Apologies in advance, my background is in CS rather than statistics, so I may use some terms improperly.
I have a data set of a few thousand items scored on a 3 point scale, which my research indicated may be a Likert scale. A rating is a choice of "Not Recommended" / "Recommended" / "Best". Not every item has been rated the same number of times, some may have dozens of ratings and others will be in the high hundreds.
What method(s) can I use to rank all the items in my data set? By rank, I mean in the sense of having a #1, #2, #3, etc. I believe this would be an ordinal ranking? I have no preference for whether ties are allowed.
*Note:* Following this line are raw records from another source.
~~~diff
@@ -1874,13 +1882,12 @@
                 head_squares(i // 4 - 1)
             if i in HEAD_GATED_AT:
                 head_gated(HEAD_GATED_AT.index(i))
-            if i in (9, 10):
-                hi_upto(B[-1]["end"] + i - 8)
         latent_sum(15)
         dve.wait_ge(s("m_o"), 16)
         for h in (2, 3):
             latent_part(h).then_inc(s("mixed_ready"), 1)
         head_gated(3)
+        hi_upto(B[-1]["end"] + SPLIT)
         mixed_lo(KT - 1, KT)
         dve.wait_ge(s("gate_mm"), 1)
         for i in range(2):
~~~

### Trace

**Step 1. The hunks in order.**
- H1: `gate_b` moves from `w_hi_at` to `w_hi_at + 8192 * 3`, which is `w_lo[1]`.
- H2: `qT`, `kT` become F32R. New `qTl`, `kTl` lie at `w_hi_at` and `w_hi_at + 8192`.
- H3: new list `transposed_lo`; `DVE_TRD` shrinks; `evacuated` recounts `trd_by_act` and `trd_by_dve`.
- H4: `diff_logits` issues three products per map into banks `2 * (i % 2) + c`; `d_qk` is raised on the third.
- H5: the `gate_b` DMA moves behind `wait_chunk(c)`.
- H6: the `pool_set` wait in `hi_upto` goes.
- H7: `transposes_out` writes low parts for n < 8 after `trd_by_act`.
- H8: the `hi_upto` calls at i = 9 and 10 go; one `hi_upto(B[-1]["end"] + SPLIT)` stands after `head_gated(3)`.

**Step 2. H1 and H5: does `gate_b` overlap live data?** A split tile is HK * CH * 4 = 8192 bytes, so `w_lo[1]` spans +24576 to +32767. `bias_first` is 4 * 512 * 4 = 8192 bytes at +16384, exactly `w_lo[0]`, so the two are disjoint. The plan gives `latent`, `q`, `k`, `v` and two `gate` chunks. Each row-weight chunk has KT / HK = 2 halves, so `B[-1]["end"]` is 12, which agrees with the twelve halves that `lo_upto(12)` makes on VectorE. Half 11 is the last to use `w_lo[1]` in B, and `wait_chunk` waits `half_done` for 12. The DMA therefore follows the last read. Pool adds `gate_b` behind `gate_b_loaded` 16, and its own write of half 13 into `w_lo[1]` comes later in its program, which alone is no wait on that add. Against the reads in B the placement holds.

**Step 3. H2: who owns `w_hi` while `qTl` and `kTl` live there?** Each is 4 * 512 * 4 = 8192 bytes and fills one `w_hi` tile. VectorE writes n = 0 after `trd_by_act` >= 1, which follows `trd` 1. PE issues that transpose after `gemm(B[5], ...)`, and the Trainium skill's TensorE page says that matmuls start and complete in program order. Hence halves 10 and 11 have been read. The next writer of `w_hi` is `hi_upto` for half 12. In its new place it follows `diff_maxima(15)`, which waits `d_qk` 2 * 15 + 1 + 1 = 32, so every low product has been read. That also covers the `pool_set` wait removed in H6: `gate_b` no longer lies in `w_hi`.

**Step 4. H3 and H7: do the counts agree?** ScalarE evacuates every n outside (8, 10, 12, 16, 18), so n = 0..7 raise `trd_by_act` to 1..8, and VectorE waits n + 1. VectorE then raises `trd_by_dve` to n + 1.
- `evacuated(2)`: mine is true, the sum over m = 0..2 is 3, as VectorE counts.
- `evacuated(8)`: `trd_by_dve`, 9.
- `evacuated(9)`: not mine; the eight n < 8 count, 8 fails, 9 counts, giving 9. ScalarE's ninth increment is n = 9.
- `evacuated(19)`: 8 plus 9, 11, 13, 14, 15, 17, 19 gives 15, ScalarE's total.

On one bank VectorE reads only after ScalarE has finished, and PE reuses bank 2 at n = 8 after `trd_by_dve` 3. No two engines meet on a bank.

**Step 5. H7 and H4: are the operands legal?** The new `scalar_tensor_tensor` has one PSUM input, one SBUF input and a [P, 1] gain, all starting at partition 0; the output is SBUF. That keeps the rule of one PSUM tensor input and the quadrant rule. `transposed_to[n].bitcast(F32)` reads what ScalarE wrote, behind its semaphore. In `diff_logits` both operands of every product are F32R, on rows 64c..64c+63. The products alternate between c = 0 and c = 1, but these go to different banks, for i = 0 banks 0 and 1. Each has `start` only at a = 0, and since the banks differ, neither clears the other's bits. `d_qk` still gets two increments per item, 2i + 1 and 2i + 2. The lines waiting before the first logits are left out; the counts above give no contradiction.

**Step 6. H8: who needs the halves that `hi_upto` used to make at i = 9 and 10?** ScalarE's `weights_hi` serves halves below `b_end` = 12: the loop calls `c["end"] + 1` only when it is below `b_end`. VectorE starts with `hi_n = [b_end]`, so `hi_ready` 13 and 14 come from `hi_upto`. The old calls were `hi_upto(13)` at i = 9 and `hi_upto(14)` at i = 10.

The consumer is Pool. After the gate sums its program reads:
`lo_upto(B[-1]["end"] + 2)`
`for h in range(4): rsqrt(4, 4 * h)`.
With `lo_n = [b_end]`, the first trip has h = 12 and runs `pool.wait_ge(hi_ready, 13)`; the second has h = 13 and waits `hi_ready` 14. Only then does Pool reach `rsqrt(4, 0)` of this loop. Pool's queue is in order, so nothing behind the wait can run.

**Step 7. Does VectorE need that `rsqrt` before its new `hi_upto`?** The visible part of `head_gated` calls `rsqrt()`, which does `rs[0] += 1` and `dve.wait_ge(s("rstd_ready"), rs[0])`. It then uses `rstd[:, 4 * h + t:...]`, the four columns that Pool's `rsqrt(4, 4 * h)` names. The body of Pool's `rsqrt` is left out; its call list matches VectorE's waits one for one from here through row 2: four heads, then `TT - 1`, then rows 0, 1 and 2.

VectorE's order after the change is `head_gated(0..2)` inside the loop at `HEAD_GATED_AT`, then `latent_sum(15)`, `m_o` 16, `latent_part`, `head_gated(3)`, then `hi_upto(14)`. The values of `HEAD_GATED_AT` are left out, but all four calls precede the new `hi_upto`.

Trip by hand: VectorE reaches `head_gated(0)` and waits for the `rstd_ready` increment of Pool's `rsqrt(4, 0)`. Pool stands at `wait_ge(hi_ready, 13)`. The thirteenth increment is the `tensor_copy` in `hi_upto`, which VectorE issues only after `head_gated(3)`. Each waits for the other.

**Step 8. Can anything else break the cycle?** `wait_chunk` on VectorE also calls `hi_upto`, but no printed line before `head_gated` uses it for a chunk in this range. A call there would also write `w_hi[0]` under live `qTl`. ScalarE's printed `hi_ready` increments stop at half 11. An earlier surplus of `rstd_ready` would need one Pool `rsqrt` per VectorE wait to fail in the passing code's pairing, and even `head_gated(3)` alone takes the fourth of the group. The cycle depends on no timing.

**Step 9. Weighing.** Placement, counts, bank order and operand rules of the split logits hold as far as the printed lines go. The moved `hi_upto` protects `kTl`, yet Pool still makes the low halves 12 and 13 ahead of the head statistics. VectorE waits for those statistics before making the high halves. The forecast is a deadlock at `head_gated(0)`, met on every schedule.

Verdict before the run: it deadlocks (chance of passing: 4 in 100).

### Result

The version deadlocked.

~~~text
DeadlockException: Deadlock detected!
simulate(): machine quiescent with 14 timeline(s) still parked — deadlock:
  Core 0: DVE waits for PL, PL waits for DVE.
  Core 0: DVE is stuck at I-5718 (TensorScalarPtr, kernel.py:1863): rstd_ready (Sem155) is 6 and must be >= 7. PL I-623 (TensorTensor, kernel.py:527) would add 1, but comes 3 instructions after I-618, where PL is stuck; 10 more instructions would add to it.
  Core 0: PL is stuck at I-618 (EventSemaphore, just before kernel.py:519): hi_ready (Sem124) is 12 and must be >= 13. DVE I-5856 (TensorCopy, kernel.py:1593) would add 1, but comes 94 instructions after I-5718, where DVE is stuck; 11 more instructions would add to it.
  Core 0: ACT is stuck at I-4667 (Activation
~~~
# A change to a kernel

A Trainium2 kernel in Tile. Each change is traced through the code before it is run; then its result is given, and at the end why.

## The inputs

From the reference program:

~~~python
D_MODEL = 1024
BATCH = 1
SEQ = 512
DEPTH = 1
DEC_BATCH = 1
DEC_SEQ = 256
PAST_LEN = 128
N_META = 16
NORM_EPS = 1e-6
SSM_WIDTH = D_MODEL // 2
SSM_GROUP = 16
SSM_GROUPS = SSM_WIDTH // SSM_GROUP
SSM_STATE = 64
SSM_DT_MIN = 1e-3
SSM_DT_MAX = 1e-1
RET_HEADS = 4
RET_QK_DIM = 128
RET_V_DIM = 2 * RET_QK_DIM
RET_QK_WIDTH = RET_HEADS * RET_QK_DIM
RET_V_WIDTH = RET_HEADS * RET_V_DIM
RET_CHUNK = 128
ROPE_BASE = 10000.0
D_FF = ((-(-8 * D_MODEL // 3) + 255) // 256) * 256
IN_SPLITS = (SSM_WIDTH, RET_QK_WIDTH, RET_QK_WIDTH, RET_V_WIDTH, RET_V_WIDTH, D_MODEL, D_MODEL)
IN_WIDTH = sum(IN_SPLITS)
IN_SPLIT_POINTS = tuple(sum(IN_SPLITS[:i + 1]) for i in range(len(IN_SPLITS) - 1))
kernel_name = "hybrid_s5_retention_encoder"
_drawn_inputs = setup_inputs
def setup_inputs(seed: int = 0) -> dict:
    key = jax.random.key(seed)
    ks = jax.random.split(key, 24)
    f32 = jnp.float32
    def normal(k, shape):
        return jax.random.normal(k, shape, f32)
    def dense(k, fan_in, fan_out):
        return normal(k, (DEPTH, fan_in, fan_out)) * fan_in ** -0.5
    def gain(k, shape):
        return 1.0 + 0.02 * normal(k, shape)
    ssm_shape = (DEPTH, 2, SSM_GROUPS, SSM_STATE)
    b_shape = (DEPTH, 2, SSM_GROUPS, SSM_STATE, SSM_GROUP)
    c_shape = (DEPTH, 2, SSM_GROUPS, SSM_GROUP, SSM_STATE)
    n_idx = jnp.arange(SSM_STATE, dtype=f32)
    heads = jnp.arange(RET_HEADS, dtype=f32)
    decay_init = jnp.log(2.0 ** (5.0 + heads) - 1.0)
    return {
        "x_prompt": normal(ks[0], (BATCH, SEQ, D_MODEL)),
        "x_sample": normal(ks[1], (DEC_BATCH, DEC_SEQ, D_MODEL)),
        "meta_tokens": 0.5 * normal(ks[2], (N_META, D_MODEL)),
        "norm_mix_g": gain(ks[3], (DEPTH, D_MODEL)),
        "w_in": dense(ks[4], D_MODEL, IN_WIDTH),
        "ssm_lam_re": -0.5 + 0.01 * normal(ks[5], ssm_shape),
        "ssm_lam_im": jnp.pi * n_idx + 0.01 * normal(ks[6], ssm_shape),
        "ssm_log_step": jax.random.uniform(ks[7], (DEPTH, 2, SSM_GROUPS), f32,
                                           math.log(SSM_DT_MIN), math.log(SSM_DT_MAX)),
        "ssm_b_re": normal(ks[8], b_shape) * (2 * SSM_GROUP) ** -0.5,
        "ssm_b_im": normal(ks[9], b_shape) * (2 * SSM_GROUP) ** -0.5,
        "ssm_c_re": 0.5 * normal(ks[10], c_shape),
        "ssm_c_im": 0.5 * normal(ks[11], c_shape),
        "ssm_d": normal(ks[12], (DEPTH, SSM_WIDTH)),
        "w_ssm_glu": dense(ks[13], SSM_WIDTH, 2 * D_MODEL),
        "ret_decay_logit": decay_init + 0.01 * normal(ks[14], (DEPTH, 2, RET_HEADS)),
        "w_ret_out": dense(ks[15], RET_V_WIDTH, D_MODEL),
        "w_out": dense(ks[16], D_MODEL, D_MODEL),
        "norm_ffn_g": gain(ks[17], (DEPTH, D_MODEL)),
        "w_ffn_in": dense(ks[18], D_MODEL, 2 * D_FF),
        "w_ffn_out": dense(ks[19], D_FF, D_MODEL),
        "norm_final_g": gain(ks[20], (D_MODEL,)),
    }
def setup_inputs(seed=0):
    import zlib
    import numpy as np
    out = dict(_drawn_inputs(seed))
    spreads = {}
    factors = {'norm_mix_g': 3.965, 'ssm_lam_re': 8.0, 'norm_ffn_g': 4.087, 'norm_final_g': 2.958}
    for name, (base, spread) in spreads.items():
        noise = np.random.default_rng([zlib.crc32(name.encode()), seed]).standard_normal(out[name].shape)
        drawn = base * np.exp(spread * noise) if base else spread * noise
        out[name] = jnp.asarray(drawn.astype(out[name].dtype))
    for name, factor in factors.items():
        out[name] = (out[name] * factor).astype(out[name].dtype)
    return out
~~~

I've found the Mann-Whitney and Wilcoxon tests but I'm not sure if they're relevant or applicable.
Is there a "right" way to blend these scores into a single (weighted?) number? What kind of penalty should I apply to items with a relatively small number of ratings?
My first thought is to apply the formula [(W1*N1) + (W2*N2) - (W3*N3)] / (N1 + N2 + N3)
, where Wx is the label weight and Nx is the number of times that item has received that label. Then I kicked myself for playing armchair statistician. I'm assuming this is a common problem (thumbs up/thumbs down, five star product rating, etc) with a common method. Unfortunately I don't know enough about the problem domain to find the answer, hence my post here.